Daniel Roussel raconte : "J’ai eu la chance de rencontrer plusieurs fois et très longuement le Général Giap. Je dis que j’ai eu la chance parce que je savais déjà en 1980 lorsque je le voyais à Hanoi en tant que correspondant du journal de l’Humanité, que j’étais en face de l’histoire, d'un grand homme. Au début, je disais que c’est quand même un général. On imagine que c’est comme tous les généraux du monde, c’est quelqu’un d'un peu sec, pesant, autoritaire. Là, j’ai rencontré un homme qui avait le verbe vif quand il fallait, et surtout, j’ai découvert aussi l’homme politique, l’homme privé, l’homme de culture, le francophone, ayant des connaissances dans la littérature aussi bien française qu’américaine, chinoise aussi, et qui pratiquait du sport, jouait du piano. J’ai longuement parlé avec lui de la littérature, pas seulement de la guerre. Il était content parce qu’il disait: « vous me présentez comme un général, celui qui fait la guerre, alors mais je suis un homme de paix, je veux bien être un général, mais un général de la paix".

"Le Général Giap a été fortement influencé, imprégné des liens étroits qu’il a eu avec le Président Ho Chi Minh. Il est à mes yeux, quelqu’un qui après la mort du président, a le mieux poursuivi le combat de Ho Chi Minh. Sur la bataille de Dien Bien Phu, le Général Giap nous a raconté : Il était alors maquisard dans la forêt, le Président Ho Chi Minh lui avait donné une consigne : "Toi, tu es commandant en chef, c’est toi qui va mener la bataille. Voilà, il faut engager le combat que si tu est sûr de vaincre. Il n’a pas dit : si tu n’es pas sûr, tu n’engages pas le combat.

Evidemment, Giap savait ce qu’il devait faire. Il n’a pas écouté les conseils de mener des attaques rapides dans les quelques jours. Lui a décidé de ne pas attaquer le 25 janvier 1954 et a engagé la bataille deux mois après avoir eu tous les moyens logistiques et militaires, ce pour mener un combat susceptible de durer plusieurs mois, y compris pendant la saison sèche. C’est là le génie de Giap. En bref, il a su prendre le meilleur de toutes les stratégies du monde pour en faire sa propre stratégie".

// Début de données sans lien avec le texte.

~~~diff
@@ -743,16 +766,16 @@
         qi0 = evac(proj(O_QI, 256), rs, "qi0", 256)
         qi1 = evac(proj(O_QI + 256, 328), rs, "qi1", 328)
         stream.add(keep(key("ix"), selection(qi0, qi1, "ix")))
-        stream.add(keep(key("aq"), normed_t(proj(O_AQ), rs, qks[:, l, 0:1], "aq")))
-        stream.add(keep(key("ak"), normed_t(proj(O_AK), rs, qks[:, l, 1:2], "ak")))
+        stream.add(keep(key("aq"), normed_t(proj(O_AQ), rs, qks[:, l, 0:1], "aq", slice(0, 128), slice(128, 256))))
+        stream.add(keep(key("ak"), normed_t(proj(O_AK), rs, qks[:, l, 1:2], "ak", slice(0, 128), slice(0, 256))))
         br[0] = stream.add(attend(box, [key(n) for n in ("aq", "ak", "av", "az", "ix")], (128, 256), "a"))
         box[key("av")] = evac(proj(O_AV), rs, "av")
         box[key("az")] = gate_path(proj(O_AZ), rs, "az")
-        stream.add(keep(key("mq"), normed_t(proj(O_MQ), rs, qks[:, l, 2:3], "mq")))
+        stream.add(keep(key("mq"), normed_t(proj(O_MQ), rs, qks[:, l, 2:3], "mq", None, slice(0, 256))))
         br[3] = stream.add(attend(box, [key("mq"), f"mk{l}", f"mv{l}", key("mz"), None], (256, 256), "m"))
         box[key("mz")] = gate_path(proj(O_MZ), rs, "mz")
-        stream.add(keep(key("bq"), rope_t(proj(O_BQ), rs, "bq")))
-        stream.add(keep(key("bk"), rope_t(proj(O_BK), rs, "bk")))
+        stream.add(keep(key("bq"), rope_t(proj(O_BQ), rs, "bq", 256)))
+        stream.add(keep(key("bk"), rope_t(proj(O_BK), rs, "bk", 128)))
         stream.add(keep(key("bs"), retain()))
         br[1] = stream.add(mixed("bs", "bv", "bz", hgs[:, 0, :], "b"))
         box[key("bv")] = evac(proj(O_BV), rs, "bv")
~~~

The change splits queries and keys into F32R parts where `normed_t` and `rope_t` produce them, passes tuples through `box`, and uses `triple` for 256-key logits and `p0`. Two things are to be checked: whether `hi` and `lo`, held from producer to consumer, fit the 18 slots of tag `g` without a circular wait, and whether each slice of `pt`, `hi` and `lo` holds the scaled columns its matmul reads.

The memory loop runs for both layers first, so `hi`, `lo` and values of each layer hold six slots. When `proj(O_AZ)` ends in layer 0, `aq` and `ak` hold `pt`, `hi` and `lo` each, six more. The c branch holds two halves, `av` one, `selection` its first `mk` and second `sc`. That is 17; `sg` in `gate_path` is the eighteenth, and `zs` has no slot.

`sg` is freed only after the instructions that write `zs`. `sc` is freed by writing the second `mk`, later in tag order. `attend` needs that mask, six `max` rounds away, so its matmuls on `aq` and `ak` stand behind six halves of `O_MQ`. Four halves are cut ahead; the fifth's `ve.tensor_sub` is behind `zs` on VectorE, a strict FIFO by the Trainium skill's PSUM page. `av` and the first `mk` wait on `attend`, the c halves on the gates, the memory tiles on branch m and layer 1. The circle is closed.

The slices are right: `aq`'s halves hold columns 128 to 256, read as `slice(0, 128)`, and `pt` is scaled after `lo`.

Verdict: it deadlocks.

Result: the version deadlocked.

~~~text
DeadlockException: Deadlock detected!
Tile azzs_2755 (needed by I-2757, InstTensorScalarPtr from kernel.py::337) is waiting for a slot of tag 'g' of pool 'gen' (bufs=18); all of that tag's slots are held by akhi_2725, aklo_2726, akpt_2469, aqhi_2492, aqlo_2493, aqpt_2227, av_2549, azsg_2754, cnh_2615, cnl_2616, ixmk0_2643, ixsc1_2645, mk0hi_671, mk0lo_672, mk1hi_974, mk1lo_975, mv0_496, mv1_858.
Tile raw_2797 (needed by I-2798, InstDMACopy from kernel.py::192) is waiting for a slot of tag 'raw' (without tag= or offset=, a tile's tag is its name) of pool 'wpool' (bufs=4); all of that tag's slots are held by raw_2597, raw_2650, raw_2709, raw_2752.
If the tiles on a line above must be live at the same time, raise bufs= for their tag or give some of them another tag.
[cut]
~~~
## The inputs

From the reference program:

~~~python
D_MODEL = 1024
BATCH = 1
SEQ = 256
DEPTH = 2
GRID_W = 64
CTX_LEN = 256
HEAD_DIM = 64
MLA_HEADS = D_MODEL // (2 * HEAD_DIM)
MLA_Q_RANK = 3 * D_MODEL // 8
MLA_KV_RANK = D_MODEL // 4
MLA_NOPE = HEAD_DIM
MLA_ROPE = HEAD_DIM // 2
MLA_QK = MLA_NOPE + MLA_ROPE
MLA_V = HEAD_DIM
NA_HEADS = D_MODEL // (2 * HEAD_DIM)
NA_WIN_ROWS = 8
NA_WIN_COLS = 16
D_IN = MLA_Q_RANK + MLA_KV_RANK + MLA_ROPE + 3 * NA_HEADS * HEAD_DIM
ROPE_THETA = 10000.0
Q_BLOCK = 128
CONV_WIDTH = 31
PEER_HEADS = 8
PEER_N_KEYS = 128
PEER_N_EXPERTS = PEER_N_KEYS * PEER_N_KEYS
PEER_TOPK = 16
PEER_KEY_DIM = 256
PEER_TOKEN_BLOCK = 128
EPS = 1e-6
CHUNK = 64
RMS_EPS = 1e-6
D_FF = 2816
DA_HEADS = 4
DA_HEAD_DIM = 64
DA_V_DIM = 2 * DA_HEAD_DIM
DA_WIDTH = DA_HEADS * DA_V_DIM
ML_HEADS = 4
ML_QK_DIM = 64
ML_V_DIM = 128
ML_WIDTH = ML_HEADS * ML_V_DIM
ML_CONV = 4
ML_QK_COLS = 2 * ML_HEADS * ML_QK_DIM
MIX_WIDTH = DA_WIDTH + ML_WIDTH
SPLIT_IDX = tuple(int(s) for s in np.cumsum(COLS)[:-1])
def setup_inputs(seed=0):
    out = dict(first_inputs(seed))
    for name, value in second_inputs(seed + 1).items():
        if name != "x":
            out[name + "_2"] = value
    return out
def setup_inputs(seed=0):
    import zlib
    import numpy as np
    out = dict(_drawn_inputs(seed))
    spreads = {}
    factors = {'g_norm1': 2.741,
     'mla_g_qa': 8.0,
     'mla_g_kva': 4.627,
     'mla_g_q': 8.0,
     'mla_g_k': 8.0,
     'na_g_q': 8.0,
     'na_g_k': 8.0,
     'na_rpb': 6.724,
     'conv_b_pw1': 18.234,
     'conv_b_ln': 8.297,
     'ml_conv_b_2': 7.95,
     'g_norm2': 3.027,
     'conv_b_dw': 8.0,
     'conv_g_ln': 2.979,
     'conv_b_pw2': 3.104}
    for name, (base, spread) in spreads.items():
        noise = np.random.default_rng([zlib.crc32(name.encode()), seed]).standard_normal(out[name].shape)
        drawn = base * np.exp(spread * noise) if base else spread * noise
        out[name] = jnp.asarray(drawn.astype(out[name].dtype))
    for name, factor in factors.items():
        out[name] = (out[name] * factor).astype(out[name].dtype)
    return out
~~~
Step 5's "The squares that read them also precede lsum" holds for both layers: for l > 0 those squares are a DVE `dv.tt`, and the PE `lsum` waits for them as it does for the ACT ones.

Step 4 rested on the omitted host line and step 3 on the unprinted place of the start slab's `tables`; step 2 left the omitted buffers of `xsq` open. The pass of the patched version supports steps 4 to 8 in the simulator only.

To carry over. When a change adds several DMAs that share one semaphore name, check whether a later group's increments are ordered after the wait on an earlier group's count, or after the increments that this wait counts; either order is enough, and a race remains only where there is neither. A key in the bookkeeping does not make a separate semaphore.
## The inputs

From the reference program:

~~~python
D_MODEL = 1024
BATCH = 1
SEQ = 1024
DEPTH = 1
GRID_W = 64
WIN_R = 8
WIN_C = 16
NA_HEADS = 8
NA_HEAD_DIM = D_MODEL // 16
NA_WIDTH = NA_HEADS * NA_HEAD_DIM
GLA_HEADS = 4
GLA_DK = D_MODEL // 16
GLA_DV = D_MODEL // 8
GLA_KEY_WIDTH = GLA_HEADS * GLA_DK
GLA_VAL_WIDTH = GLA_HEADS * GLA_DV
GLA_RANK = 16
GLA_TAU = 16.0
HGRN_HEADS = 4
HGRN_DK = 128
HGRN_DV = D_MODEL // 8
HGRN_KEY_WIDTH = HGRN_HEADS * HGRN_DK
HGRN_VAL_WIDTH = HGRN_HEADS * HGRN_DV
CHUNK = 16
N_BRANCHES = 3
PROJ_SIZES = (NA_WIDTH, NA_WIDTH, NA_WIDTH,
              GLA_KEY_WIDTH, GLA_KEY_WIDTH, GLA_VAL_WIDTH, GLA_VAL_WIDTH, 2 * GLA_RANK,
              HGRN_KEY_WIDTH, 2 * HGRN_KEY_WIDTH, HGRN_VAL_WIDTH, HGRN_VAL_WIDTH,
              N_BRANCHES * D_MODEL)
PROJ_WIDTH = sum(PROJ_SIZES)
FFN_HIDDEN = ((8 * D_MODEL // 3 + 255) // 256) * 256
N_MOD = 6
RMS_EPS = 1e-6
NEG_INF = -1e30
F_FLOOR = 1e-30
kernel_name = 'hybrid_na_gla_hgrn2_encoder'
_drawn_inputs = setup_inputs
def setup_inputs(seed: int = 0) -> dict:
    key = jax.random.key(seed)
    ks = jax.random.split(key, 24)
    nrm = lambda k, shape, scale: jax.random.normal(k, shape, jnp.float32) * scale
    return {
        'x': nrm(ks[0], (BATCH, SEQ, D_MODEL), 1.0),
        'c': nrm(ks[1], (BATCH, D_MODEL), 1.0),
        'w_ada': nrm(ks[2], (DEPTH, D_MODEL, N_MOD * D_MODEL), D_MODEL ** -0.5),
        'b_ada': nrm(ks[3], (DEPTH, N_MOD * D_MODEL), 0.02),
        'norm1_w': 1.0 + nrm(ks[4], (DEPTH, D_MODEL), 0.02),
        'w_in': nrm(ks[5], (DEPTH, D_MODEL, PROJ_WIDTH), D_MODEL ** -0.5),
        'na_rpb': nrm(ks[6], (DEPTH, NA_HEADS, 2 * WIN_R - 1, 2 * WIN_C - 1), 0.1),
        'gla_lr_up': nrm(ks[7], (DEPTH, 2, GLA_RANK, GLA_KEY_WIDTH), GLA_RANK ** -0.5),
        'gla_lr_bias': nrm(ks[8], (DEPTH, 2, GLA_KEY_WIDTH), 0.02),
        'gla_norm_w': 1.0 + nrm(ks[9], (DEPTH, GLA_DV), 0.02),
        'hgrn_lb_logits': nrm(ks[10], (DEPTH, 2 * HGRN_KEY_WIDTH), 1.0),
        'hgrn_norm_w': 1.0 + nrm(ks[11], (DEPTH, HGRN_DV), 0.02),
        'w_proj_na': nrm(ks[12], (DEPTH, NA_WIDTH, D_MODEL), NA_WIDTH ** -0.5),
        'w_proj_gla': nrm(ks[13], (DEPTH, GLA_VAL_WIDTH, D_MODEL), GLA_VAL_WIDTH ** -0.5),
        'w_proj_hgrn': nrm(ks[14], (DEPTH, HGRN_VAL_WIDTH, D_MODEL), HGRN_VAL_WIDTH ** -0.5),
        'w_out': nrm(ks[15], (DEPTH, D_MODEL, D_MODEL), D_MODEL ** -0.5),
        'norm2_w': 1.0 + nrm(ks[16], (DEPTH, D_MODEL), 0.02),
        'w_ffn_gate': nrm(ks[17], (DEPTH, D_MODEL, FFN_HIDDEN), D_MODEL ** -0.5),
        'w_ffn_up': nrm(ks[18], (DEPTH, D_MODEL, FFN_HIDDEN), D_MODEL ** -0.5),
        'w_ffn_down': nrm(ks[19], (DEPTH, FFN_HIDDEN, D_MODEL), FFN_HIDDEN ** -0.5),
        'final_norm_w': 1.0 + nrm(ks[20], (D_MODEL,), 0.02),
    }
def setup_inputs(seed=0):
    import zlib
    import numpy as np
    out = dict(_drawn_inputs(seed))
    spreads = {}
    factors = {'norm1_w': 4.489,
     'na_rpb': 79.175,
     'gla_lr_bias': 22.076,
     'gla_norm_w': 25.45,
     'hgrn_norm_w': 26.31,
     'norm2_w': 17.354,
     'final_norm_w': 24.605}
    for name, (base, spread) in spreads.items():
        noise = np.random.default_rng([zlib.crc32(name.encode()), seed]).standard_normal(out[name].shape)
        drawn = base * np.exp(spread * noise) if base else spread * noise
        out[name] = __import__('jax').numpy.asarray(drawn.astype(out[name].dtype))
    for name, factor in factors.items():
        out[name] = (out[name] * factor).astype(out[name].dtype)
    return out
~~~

"Les spécialistes de la guerre française sont des gens qui ont fait l’école de guerre. Mais, ce n’est pas le cas du Général Giap, parce qu’il n’a pas appris à faire la guerre, il l’a appris sur le terrain. Au début, ces généraux et officiers français sous-estimaient le Général Giap et disaient : il n’a pas fait d’études militaires, c'est un professeur, quelqu’un qui écrit, qui ne manipule pas le fusil, donc ce n’est pas un général sérieux en quelque sorte. Et là, ils ont été très surpris par le général Giap, la stratégie et la tactique militaires qu’il a mis en place, ce à quoi ils n'avaient absolument pas pensé. C’est pourquoi, ils l’ont respecté. C’est le respect d’un adversaire, un adversaire de taille", a-t-il conclu.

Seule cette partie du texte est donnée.